On 06/12/2017 05:31 PM, Arafel wrote:
Hi,
I've found a strange problem, and I'm not sure if it's a bug. To give a
bit of background, I'm implementing a multi-threaded producer-consumer
where the next work item to be picked depends not only on the "waiting
queue", but also on what else is being run (and potentially where) at
the same moment, so things like "sort"'ing the queue won't probably
work, because I don't think you use a delegate as a predicate for "sort"
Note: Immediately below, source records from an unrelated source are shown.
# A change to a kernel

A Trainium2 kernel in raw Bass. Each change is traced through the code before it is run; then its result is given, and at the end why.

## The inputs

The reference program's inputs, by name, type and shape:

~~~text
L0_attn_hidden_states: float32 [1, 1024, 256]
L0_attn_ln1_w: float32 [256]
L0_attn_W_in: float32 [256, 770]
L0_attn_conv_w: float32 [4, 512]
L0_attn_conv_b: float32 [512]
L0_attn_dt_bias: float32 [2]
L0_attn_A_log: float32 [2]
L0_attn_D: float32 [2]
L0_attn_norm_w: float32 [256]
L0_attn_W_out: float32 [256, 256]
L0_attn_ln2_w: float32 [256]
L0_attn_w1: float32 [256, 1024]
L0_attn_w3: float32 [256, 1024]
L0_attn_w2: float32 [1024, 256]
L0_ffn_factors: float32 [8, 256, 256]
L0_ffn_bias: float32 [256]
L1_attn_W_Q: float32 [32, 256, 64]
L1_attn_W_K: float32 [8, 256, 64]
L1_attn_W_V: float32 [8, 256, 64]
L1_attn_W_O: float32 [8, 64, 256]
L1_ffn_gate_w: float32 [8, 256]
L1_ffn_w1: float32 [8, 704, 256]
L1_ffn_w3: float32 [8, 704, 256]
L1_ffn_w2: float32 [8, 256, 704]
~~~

(that's what I think it would be needed to get the extra context
information).
The idea here is that the "chooser" function returns the *index* of the
work item to be picked.
So, the reduced problem looks like this (I've removed the extra
information about the running jobs to make the example simpler):
```
enum defaultChooser(T) = function size_t(T[] queue) {
return 0;
};
struct S(T, size_t function(T[]) chooser = defaultChooser!T) {
}
void main() {
S!int s;
}
```
this fails and I get this:
Error: template instance S!int does not match template declaration
S(T, ulong function(T[]) chooser = defaultChooser!T)
If instead of returning the index the actual item is returned, it works!
```
enum defaultChooser(T) = function T(T[] queue) {
return queue[0];
};
struct S(T, T function(T[]) chooser = defaultChooser!T) {
}
void main() {
S!int s;
}
```
As you can see, the only change is the type the function returns, but I
don't see how it should make any difference.
Also, changing from "enum" to "static immutable", or even removing the
"enum" and directly embedding the function literal doesn't seem to make
any difference.
Any ideas on what might be going on??
Even more strange:
```
enum defaultChooser(T) = function size_t(T[] queue) {
return 0;
};
static assert (is (typeof(defaultChooser!int) == size_t function(int[]
queue) pure nothrow @nogc @safe));
struct S(T, size_t function(T[] queue) pure nothrow @nogc @safe chooser) {
}
void main() {
S!(int, defaultChooser!int) s;
}
```
The static assert passes (tried with the wrong values), yet I get this
error message:
Error: template instance S!(int, function ulong(int[] queue) => 0LU) does not match template declaration S(T, ulong function(T[] queue) pure nothrow @nogc @safe chooser)
Am I missing something fundamental? But then, why does it work if I
change the return type in the template parameter?